GIP| Company | Renewal premium – payout to NRA (£) Based on market review at the time of writing | Renewal premium – 5 year term (£) | Savings (£) | Savings (%) |
Law firm in UK Top 200 400 employees Average claims history | £196,965 | £80,645 | £116,050 | 59% |
Law firm in UK Top 10 1,300 employees Average claims history | * | £428,138 | £616,101 | 59% |
*Assume the same level of savings for earlier example. If this figure is projected forward, we estimate that the normal premium would be £1,044,239. Thus the saving would be approx. £0.5million saving for a large law firm.
PMI
Aon Consulting’s Risk Benefits Practice suggests that as a general rule, £100 excess will normally save a client 8-10% on the premium.

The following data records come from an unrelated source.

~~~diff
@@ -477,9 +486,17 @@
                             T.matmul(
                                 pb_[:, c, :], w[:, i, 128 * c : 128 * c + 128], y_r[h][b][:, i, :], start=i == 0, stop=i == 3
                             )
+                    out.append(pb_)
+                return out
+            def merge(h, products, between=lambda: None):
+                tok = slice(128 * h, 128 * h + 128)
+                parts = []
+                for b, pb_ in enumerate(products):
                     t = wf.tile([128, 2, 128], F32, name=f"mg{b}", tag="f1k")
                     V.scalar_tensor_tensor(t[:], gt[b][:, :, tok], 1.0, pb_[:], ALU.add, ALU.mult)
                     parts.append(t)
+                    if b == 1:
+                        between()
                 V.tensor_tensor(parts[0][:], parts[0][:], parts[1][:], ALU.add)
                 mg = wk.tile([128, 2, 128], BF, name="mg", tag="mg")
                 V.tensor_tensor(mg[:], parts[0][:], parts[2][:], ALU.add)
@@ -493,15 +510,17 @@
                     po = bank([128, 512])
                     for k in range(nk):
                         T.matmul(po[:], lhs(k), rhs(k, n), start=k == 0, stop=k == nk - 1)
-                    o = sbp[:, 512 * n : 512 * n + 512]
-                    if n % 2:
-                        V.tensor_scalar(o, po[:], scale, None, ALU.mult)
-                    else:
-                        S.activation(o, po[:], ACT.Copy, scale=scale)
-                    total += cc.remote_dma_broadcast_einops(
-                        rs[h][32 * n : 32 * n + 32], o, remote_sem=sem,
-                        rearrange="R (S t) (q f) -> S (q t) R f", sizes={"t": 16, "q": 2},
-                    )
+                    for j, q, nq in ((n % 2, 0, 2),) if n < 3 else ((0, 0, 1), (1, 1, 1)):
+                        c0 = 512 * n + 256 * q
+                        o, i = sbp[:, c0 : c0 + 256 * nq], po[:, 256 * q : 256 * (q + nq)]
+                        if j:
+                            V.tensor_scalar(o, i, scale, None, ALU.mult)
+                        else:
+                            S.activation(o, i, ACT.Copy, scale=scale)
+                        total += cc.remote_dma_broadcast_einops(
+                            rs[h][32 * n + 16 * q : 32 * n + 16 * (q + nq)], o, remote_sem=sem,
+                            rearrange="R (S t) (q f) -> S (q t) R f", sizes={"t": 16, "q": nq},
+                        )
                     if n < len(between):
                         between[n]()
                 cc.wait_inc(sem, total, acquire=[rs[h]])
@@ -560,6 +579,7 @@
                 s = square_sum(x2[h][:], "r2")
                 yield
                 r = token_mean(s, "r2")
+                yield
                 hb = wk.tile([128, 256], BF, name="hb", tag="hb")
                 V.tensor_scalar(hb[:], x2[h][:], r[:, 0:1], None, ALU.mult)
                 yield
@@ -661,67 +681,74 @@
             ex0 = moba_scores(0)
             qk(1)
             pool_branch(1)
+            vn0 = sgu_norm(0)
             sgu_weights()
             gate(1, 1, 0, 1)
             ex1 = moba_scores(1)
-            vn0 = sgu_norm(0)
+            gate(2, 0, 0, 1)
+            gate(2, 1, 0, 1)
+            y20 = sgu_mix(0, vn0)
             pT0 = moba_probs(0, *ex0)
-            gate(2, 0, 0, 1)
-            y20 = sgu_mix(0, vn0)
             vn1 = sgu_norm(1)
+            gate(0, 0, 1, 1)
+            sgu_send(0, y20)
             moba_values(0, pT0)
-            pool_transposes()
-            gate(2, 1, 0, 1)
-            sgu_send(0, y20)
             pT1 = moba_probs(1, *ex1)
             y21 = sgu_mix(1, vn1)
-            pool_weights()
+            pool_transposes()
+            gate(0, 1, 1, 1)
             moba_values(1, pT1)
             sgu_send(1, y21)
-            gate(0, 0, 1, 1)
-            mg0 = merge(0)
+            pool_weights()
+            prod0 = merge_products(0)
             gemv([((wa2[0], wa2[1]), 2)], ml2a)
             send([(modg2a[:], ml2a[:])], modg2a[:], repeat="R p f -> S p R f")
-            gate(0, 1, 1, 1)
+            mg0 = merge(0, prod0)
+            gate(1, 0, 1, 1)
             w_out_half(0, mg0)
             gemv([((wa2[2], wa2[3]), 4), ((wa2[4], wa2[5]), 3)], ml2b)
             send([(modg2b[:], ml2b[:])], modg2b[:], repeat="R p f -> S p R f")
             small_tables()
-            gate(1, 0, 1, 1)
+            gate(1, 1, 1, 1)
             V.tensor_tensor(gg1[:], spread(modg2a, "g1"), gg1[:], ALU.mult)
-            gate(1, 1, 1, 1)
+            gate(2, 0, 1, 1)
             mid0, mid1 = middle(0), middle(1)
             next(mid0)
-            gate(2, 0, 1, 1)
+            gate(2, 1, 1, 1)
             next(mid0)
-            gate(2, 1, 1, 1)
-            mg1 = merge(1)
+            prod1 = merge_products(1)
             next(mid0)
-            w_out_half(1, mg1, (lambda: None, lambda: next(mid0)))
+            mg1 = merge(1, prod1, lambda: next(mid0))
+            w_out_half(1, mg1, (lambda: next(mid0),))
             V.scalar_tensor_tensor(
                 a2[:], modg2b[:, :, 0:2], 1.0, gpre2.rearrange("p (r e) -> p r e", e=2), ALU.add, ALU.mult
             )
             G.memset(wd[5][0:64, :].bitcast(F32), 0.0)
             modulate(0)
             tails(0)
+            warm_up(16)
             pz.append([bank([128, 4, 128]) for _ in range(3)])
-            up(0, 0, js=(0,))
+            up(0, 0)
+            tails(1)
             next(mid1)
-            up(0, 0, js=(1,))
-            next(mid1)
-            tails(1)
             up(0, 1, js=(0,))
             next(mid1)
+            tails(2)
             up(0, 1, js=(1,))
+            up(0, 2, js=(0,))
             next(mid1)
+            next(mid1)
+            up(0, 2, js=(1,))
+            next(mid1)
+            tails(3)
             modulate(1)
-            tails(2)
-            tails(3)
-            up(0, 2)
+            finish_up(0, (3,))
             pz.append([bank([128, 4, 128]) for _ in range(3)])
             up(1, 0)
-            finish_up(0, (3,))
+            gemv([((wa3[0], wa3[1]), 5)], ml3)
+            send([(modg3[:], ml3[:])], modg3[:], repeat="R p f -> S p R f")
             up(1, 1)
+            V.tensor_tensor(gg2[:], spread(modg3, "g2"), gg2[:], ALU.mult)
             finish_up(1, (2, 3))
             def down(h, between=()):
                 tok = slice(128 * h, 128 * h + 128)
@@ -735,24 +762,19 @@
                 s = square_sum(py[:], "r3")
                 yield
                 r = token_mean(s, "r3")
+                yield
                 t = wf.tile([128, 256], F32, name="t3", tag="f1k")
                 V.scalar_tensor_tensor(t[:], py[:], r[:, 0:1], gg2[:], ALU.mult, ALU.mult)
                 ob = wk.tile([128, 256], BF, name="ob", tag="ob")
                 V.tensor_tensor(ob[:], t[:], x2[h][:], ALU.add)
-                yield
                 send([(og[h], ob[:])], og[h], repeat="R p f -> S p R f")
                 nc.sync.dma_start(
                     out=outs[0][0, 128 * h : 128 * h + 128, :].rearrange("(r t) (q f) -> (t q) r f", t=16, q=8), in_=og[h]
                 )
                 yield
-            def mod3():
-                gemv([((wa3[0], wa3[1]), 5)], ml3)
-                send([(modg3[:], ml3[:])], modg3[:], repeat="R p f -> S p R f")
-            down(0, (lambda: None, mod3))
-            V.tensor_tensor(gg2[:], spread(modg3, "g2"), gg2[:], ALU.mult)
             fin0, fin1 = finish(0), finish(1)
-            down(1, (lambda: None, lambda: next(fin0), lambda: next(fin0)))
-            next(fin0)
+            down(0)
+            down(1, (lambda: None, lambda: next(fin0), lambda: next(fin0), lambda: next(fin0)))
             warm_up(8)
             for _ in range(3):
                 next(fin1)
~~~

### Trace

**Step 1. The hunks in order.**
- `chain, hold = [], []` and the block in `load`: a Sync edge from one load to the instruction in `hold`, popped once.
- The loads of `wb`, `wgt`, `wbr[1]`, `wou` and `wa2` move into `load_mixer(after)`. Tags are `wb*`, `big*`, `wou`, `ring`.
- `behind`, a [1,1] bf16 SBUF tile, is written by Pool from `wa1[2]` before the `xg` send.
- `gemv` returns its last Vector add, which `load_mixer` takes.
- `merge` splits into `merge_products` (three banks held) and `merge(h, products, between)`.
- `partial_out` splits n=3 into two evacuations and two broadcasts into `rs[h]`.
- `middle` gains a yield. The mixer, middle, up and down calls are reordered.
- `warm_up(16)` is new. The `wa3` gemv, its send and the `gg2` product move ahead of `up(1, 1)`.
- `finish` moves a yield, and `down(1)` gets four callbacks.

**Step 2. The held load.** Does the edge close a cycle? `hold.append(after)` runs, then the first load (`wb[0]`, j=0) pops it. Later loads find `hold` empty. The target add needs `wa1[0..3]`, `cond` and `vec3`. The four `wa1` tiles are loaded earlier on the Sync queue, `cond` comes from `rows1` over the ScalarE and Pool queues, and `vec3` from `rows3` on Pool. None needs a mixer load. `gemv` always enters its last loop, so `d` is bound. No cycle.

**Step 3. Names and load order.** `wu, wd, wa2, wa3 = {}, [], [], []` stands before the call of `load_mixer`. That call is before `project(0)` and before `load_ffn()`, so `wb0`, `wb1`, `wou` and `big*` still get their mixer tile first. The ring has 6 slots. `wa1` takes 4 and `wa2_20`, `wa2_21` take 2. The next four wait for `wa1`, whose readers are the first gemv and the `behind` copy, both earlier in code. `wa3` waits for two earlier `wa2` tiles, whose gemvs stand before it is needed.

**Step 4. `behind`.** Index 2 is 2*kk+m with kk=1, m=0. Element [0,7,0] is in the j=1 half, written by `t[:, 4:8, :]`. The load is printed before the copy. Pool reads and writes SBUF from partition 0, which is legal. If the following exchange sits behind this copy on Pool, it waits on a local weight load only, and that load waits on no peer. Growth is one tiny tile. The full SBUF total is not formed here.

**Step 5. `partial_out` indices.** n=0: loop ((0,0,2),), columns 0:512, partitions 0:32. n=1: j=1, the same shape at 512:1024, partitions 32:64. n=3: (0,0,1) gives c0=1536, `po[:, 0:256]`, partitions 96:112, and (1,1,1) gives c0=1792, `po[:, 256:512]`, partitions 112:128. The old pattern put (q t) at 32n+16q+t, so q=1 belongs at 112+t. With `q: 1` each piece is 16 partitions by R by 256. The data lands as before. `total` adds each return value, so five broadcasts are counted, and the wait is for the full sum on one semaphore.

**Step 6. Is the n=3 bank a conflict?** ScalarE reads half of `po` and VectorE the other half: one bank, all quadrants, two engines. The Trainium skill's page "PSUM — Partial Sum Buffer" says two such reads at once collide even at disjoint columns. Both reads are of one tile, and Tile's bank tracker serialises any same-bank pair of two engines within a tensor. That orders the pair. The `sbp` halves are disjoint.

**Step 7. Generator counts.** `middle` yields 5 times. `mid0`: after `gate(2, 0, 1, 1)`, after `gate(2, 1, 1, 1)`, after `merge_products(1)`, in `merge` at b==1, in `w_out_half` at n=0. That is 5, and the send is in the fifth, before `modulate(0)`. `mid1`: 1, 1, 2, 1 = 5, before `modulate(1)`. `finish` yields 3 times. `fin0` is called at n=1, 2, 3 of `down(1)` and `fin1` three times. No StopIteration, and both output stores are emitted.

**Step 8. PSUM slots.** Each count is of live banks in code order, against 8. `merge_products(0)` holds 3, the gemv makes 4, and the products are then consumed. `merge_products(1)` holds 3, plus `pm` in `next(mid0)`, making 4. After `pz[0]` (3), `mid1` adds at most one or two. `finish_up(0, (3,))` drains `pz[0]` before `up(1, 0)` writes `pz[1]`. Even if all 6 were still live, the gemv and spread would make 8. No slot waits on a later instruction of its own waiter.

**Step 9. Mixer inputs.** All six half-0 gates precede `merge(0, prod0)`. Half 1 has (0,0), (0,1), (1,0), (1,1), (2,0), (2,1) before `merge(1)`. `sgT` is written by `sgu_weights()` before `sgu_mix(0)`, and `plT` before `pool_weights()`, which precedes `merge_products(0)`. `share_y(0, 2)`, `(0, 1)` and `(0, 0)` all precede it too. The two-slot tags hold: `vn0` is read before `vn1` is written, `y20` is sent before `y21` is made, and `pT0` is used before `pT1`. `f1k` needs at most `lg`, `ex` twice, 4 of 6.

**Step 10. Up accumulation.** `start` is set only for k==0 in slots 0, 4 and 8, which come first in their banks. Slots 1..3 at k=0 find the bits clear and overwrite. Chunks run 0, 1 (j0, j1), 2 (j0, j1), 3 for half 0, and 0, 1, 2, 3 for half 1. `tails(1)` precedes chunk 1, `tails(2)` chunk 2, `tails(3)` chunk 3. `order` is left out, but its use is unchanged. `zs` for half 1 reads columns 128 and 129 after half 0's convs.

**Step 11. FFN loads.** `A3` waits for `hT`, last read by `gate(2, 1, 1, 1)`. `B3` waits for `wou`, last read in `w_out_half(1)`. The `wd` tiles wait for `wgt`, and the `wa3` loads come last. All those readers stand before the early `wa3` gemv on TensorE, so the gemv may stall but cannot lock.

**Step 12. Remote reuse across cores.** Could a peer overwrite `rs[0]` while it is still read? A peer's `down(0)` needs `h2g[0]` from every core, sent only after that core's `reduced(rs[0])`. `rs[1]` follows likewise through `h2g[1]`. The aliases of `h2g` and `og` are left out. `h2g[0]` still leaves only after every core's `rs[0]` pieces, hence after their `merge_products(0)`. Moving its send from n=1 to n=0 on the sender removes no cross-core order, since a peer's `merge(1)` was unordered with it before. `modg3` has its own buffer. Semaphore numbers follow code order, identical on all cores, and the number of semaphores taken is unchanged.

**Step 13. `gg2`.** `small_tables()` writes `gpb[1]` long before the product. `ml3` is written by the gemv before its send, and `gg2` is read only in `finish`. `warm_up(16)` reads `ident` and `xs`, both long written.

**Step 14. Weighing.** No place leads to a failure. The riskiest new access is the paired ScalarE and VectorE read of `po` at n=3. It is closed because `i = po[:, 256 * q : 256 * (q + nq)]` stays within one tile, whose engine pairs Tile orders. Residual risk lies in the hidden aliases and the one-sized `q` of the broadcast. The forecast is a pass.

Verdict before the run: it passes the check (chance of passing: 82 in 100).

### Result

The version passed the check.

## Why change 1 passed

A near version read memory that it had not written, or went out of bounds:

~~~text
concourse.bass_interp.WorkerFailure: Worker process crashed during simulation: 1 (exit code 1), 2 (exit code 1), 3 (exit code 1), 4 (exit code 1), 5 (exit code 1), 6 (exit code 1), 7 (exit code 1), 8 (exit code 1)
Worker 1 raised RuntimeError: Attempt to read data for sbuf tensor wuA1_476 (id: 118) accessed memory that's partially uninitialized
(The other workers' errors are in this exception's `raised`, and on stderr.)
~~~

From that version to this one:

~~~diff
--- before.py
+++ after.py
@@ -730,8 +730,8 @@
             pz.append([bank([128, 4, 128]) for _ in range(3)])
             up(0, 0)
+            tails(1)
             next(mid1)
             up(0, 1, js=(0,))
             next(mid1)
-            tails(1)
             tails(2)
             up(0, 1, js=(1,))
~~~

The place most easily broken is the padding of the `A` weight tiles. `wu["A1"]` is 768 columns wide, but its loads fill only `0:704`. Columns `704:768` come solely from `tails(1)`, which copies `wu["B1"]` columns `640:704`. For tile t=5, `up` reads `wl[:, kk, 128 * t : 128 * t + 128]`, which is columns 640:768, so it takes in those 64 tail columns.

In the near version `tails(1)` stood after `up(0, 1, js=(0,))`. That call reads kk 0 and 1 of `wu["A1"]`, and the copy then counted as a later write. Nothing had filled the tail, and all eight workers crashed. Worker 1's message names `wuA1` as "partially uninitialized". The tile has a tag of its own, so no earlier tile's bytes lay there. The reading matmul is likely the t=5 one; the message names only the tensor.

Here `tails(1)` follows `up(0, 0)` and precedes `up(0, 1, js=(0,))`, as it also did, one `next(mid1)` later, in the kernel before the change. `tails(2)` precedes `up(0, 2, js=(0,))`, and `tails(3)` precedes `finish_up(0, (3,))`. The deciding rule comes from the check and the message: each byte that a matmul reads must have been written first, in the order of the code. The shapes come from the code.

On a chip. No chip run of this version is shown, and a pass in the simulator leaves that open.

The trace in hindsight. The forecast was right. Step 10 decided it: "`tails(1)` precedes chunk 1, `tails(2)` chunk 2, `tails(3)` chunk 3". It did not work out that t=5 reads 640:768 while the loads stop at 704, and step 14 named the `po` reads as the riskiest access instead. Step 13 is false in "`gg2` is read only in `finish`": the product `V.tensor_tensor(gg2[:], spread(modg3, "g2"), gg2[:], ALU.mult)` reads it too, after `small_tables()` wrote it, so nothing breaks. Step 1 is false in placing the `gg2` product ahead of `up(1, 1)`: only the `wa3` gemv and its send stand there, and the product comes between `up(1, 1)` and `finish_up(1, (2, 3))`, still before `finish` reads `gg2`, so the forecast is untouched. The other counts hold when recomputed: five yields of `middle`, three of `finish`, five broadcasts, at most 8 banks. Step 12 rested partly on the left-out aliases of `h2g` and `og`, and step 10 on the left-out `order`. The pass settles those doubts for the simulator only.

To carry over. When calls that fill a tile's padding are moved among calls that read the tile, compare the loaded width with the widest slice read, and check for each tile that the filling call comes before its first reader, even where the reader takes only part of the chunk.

| Company | Renewal premium – no excess (£) Based on market review at the time of writing | Renewal premium - £100 excess (£) | Savings (£) | Savings (%) |
Law firm in UK Top 200 PMI membership of 32 Average claims history | £35,684 | £31,651 | £4,033 | 11% |
About Aon Consulting
Aon Consulting is a leading human capital consultancy, helping organisations of every size to attract and keep the employees they need. We advise on all aspects of employment, including health-related insurance and risk; employee compensation and pensions; human resource strategy planning; job design and change management; and staff assessment and legal issues. Aon Consulting is a division of Aon, one of the UK’s largest insurance brokers and providers of risk management services and a major force in reinsurance and the UK human capital consulting market. Aon Consulting Limited is authorised and regulated by the Financial Services Authority.
About Aon
Aon Corporation (www.aon.com ) is a leading provider of risk management services, insurance and reinsurance brokerage, human capital and management consulting, and specialty insurance underwriting. The company employs approximately 53,000 professionals in its 600 offices in more than 120 countries. Backed by broad resources, industry knowledge and technical expertise, Aon professionals help a wide range of clients develop effective risk management and workforce productivity solutions.

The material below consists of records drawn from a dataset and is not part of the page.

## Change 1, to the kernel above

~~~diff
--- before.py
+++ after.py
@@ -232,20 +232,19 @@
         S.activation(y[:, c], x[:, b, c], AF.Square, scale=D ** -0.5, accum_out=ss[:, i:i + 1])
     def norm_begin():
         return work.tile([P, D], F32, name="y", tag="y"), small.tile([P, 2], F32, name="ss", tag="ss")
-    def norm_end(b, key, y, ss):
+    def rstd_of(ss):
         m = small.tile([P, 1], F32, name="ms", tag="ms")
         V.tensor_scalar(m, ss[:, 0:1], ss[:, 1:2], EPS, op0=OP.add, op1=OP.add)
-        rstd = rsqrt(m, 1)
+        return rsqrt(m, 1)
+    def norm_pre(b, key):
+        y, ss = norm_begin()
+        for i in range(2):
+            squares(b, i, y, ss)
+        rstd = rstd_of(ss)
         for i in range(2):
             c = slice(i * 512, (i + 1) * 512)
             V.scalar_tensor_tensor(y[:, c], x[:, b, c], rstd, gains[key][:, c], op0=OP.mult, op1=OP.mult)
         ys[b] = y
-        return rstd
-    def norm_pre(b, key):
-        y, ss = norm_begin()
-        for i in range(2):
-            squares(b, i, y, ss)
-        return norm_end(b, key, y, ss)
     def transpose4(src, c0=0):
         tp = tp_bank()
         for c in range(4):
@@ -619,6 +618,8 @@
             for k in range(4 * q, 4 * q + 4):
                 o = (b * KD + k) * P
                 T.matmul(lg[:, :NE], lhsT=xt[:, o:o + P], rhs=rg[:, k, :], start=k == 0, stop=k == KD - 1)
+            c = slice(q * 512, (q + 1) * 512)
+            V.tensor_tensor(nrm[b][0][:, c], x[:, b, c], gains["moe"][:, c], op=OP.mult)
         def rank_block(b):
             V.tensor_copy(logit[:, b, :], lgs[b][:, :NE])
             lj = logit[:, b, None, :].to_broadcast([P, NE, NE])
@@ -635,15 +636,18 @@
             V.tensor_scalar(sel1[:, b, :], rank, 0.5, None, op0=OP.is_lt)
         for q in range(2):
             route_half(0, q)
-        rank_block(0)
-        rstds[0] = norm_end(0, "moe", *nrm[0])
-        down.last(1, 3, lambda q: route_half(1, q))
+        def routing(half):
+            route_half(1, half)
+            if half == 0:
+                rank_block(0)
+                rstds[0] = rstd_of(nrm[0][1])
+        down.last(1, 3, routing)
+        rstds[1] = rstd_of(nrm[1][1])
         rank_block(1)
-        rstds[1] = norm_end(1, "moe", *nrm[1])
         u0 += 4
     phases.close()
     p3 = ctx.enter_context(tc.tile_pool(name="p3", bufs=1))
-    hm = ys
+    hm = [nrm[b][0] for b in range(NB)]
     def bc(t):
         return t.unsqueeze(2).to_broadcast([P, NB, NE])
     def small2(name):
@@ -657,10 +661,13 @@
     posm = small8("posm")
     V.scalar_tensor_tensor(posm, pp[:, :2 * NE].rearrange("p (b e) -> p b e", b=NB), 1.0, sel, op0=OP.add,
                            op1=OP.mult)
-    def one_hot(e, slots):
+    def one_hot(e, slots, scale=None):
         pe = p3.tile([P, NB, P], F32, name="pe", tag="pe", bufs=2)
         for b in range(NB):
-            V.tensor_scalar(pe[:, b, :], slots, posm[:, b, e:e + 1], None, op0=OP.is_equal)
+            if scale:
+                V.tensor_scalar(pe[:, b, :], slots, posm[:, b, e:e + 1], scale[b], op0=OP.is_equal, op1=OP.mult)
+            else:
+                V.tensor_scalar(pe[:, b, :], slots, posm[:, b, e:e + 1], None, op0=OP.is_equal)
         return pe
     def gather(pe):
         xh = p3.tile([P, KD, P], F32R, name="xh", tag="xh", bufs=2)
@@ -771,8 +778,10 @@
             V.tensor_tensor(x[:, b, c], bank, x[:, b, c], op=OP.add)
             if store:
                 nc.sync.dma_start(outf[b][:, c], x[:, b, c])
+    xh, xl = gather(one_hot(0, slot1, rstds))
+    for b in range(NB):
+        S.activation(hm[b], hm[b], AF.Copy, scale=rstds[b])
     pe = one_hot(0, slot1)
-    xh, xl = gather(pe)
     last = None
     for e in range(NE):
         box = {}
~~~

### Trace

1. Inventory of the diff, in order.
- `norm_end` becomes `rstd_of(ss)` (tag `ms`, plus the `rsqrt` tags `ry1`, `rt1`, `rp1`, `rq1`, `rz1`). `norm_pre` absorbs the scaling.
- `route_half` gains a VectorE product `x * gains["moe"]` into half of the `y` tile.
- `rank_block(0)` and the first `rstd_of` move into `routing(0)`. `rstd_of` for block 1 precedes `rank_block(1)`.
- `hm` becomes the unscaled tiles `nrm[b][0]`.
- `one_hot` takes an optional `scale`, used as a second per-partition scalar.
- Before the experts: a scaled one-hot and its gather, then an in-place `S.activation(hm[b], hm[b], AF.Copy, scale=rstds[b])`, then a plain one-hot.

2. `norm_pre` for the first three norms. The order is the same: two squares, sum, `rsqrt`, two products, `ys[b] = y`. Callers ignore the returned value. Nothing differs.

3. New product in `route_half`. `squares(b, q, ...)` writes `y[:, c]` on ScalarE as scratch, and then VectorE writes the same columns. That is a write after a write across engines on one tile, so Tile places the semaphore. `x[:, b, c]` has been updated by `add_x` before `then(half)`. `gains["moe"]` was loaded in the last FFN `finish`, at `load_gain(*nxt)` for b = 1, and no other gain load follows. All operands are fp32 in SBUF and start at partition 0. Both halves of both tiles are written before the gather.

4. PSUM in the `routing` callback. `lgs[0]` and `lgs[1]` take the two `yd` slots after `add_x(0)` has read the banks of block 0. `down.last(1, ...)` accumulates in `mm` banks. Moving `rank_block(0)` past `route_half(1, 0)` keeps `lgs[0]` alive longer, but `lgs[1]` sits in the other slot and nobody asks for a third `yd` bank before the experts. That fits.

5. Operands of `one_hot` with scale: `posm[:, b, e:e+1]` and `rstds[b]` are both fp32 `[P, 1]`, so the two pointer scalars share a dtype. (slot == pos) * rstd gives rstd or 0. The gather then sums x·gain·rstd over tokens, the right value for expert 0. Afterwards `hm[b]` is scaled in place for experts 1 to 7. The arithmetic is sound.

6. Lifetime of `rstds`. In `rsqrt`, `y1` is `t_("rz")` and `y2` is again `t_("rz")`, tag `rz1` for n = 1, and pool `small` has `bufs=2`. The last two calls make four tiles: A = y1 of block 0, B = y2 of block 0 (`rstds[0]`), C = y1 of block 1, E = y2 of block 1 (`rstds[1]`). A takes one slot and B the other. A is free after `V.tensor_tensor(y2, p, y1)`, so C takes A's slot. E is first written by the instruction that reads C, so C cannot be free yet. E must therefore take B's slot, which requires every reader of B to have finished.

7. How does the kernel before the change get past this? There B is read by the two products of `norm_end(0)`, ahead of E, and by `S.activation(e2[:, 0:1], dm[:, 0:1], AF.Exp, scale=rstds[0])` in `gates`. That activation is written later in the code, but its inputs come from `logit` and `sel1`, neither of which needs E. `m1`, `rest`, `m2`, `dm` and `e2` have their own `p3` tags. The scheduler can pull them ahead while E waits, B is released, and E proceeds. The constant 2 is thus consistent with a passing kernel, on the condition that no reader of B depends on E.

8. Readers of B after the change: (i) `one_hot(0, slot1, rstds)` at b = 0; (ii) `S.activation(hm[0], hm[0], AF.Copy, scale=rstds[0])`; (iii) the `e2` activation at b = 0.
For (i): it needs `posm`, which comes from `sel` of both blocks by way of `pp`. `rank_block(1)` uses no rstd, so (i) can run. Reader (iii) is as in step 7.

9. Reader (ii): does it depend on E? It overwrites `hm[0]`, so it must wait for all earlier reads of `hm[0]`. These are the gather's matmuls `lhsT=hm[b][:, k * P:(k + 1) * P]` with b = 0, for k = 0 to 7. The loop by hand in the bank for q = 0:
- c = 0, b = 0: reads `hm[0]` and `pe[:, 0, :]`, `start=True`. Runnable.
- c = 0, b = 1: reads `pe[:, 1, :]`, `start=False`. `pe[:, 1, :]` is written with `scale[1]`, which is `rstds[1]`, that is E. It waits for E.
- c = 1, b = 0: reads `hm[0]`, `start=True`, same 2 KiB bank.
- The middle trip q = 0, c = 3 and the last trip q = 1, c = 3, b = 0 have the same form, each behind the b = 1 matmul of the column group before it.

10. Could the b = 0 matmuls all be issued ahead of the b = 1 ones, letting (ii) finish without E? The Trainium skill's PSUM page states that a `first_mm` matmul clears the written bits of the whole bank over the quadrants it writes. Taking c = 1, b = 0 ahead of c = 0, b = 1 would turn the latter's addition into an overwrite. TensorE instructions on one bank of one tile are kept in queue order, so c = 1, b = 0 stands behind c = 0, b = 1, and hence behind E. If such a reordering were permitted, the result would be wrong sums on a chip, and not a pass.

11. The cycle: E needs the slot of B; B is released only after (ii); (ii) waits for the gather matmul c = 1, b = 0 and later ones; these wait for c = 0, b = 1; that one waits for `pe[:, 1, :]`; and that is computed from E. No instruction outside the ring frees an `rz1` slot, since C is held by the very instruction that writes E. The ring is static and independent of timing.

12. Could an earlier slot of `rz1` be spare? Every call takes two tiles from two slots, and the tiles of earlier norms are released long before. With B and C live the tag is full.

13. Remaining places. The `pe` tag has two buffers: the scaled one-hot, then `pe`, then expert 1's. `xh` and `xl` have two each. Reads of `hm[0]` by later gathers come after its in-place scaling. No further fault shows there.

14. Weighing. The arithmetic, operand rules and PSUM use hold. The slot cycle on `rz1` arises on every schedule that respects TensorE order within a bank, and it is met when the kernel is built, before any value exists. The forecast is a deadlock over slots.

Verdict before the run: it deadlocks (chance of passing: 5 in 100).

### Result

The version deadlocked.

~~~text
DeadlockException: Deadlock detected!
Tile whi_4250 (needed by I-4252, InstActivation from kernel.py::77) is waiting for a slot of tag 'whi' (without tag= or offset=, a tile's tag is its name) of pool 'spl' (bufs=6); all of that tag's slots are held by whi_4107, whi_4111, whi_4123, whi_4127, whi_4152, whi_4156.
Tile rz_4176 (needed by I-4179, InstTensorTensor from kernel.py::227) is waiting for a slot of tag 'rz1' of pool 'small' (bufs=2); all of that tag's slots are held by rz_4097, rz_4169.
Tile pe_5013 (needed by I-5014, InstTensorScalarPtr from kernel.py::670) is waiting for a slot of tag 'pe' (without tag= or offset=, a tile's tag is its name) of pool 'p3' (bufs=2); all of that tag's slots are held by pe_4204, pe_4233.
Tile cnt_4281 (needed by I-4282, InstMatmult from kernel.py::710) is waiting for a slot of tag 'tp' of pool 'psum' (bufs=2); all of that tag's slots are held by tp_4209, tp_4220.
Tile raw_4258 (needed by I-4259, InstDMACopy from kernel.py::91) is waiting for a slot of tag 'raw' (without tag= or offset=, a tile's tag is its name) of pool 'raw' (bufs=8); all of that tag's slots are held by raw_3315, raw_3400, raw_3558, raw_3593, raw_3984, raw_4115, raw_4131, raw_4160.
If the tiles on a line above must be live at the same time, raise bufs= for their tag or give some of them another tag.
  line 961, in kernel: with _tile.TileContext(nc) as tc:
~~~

This press release contains certain statements relating to future results, which are forward-looking statements as that term is defined in the Private Securities Litigation Reform Act of 1995. These forward-looking statements are subject to certain risks and uncertainties that could cause actual results to differ materially from either historical or anticipated results, depending on a variety of factors. Potential factors that could impact results include the general economic conditions in different countries around the world, fluctuations in global equity and fixed income markets, exchange rates, rating agency actions, pension funding, ultimate paid claims may be different from actuarial estimates and actuarial estimates may change over time, changes in commercial property and casualty markets and commercial premium rates, the competitive environment, the actual costs of resolution of contingent liabilities and other loss contingencies, the heightened level of potential errors and omissions liability arising from placements of complex policies and sophisticated reinsurance arrangements in an insurance market in which insurer reserves are under pressure, and the timing and resolution of related insurance and reinsurance issues relating to the events of September 11, 2001. Further information concerning the Company and its business, including factors that potentially could materially affect the Company's financial results, are contained in the Company's filings with the Securities and Exchange Commission.